SPSS skills Flashcards
Recoding variables into new variables
(recode the values of existing variables into new variables without altering the original data)
useful to categorize continuous data e.g. age
1) select the variable you want to recode
2) transform
3) recode into different variables
4) insert variable into input box
5) change name and label
6) old and new values
7) split variable into categories
e.g. age -> split 17-19yo (cat 1), 20-22yo (cat 2 ), 23-25yo (cat 3)
8) range - 17
9) through - 19
10) new value - value - 1 (name of category)
11) add
12) repeat for all categories
13) continue
14) paste
15) new variable will appear, change measurement to ordinal
16) edit value labels
e.g. age -> value 1 = 17-19yo -> add
value 2 = 20-22yo -> add, and so on
17) check if it has been recoded correctly, analyze
18) descriptive statistics
19) frequencies
20) insert original variable and recoded variable into input box
21) run
22) compare results of frequency table of original variable with frequency table of new variable, if cumulative percentages are the same, ok
23) if you want to change labels, after recoding and pasting, click data, define variable properties and change
Reverse code variable
(to make sure all variables are aligned in the same direction)
1) transform
2) recode into different variables
3) display variable names
4) choose the items you want to recode
5) new name and label
6) old value and new value
1-5
2-4
3-3
4-2
5-1
7) continue, paste
8) value labels the other way around
(if originally in the scale e.g. 1 was totally disagree and 5 totally agree)

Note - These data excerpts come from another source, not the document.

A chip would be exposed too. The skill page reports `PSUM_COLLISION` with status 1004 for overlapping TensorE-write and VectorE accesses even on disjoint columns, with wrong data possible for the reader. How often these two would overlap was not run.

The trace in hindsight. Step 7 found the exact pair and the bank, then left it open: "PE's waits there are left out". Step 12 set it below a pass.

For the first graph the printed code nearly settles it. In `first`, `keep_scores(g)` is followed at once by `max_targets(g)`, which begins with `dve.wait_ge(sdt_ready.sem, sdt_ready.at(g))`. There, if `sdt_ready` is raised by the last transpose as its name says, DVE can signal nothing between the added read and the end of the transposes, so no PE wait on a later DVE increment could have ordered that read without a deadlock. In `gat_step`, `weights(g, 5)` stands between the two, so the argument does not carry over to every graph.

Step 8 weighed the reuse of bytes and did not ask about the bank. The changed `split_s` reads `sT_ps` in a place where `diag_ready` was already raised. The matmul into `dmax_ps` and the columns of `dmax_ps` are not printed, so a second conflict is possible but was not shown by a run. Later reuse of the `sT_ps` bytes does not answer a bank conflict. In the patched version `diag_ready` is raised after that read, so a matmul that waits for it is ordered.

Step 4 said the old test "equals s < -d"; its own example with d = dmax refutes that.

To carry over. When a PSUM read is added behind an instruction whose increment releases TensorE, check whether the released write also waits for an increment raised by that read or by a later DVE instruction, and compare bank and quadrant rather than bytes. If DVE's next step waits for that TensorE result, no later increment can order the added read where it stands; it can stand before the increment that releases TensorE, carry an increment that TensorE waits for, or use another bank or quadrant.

value label for new recoded variable is going to be 5 totally agree and 1 totally disagree
Explore and boxplot
1) analyze
2) descriptive
3) explore
4) choose variable
5) statistics - outliers
6) plots - histogram
7) paste
to make a boxplot
1) graph
2) legacy dialogs
3) box plots
4) simple
5) summary of selected variables
6) define
7) move your item to boxes represent
8) ok
Exploratory factor analysis
1) analyze
2) dimension reduction
3) factor - replace variable names
4) include items
5) descriptives
6) univariate descriptives
- coefficients
- significance levels
- Kino and Bartletts
7) extraction
- method -> principal axis factoring
8) scree plot
9) eigenvalue greater than 1
10) rotation oblimin
11) options -> sorted by size and suppress small coefficients
12) absolute value below 30
Reliability analysis
1) analyze
2) scale
3) reliability analysis
4) display variable names
5) include your items
6) model -> alpha
7) statistics
8) scale if item deleted
9) paste
- if items appear as negative, recode
Correlation analysis
1) analyze
2) correlate
3) bivariate
4) select variables
5) set if one tailed or two tailed
6) paste
correlation r lies between -1 and 1
closer to 1, strong positive correlation
closer to -1 strong negative correlation
p value (significance) - less than 0.5, considered significant
Explained variance
tells you how well the factors represent the original set of observed variables
total variance explained = sum of eigenvalues
% of variance = if the % of variance for one factor is 40%, it means that 40% of variability in your data can be accounted by that factor
cumulative % indicates the sum of each % of variances (cumulatively), and the remaining variance is considered unexplained
Scree plot
each point on the scree plot represents an eigenvalue
eigenvalues before the inflection point have a higher variance
eigenvalues after the inflection point have a lower variance (insignificant factors)
Factor loadings
latent concepts which are associated with your variables
range between -1 and 1
positive loading - as factor increases, variable increases
neg loading - as factor increases variable decreases
0.3 or higher is considered significant
Variables are typically assigned to the factor on which they have the highest loading.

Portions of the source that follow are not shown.